§ **Exercise requirements**:
Only the lines below between the ones containing "678.2 us, 43% |" and "### One profiled run, no edit", inclusive, are to be reproduced, each exactly as it stands.
Supplied records Block Start
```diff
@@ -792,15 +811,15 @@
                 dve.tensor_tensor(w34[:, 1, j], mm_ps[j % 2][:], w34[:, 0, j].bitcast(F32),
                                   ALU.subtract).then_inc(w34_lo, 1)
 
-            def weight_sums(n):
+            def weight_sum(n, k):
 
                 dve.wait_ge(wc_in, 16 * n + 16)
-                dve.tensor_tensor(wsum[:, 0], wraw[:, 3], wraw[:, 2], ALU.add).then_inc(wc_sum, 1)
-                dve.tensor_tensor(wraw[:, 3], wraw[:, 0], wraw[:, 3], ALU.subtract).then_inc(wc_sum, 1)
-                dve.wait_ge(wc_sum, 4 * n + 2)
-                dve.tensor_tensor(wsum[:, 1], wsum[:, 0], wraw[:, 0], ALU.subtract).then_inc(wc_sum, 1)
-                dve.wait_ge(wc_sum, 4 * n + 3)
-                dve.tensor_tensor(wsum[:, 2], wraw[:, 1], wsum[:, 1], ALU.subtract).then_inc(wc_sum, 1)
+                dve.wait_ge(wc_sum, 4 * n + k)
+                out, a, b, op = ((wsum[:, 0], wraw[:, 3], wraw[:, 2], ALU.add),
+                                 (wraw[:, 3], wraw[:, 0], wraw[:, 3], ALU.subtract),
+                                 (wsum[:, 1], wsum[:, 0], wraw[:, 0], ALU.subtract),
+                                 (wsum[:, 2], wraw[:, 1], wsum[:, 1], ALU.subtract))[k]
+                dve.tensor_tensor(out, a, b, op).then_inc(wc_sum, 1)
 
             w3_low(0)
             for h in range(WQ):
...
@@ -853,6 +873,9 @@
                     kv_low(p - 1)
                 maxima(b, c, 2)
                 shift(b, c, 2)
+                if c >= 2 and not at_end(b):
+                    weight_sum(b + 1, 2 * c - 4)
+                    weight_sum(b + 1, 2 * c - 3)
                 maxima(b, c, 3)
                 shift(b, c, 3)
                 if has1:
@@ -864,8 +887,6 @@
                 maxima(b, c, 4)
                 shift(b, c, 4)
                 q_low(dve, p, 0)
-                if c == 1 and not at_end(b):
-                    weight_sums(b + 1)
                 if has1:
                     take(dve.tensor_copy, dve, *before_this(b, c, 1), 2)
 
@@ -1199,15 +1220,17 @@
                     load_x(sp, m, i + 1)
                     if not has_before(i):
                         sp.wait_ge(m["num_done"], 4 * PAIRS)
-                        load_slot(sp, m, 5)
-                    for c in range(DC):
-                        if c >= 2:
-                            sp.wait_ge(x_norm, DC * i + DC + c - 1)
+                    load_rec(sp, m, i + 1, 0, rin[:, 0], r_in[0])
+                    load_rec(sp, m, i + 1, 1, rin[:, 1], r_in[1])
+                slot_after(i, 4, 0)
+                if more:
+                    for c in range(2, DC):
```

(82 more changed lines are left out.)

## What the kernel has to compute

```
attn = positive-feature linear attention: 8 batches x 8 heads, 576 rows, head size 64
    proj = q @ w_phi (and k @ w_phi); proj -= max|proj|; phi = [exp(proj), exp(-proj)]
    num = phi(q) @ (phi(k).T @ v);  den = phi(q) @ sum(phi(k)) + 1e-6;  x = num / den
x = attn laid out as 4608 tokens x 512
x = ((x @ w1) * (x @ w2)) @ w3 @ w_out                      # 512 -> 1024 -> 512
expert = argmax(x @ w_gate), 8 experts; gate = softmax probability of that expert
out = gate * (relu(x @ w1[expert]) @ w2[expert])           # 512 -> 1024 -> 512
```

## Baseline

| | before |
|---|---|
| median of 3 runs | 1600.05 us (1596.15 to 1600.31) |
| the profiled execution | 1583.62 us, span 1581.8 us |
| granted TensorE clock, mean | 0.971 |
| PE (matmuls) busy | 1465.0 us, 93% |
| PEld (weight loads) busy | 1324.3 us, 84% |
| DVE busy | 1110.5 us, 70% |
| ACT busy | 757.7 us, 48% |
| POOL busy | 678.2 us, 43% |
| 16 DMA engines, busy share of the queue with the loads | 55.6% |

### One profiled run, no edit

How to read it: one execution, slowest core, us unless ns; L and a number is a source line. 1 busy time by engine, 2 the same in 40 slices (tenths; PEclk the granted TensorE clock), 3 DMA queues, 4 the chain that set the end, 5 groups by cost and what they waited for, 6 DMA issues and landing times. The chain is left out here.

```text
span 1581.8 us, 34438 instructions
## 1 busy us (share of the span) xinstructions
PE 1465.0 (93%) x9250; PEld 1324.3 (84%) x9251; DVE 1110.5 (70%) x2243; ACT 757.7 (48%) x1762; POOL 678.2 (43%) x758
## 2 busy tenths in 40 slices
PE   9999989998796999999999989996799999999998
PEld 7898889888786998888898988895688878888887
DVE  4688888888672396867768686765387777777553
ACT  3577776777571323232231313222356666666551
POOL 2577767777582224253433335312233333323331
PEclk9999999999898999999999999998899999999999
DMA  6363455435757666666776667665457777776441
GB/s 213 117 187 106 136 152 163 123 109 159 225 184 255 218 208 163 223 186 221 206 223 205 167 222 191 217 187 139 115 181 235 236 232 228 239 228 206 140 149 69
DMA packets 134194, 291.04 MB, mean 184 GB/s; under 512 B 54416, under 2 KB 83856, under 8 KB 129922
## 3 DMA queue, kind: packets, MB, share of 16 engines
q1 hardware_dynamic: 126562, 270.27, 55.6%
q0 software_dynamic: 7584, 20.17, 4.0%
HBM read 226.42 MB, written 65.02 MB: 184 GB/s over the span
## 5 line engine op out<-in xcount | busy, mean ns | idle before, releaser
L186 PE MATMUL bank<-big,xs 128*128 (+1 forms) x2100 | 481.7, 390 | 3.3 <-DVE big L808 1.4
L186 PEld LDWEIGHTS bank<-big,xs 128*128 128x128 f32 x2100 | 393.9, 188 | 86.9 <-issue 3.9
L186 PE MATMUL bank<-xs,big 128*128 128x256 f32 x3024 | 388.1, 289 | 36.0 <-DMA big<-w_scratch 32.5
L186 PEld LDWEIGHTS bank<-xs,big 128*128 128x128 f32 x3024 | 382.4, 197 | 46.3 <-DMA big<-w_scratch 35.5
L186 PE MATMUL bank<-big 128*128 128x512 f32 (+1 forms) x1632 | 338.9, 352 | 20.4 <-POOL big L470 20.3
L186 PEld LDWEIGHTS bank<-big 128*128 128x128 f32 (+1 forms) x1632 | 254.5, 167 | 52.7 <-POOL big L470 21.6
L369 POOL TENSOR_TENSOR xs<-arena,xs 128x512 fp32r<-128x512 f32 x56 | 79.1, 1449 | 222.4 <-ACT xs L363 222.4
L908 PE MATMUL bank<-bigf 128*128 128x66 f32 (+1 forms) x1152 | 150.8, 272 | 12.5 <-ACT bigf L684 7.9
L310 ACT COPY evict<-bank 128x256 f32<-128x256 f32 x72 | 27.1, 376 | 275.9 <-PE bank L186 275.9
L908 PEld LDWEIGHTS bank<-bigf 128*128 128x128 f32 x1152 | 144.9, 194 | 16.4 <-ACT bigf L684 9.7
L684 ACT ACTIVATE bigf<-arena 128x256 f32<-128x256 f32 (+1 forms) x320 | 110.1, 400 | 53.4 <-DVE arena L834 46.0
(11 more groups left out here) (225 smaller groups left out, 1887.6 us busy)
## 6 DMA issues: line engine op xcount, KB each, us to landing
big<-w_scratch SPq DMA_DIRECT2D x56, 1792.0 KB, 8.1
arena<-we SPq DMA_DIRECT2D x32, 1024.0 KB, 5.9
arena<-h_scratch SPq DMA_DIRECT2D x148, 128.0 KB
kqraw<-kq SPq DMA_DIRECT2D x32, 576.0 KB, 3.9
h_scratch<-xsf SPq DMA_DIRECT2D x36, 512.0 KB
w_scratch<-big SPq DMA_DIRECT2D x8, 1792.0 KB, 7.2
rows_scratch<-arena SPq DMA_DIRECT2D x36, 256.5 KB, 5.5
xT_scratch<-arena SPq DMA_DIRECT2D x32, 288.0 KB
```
Supplied records Block End
§ **Response to this exercise**:
| POOL busy | 678.2 us, 43% |
| 16 DMA engines, busy share of the queue with the loads | 55.6% |

### One profiled run, no edit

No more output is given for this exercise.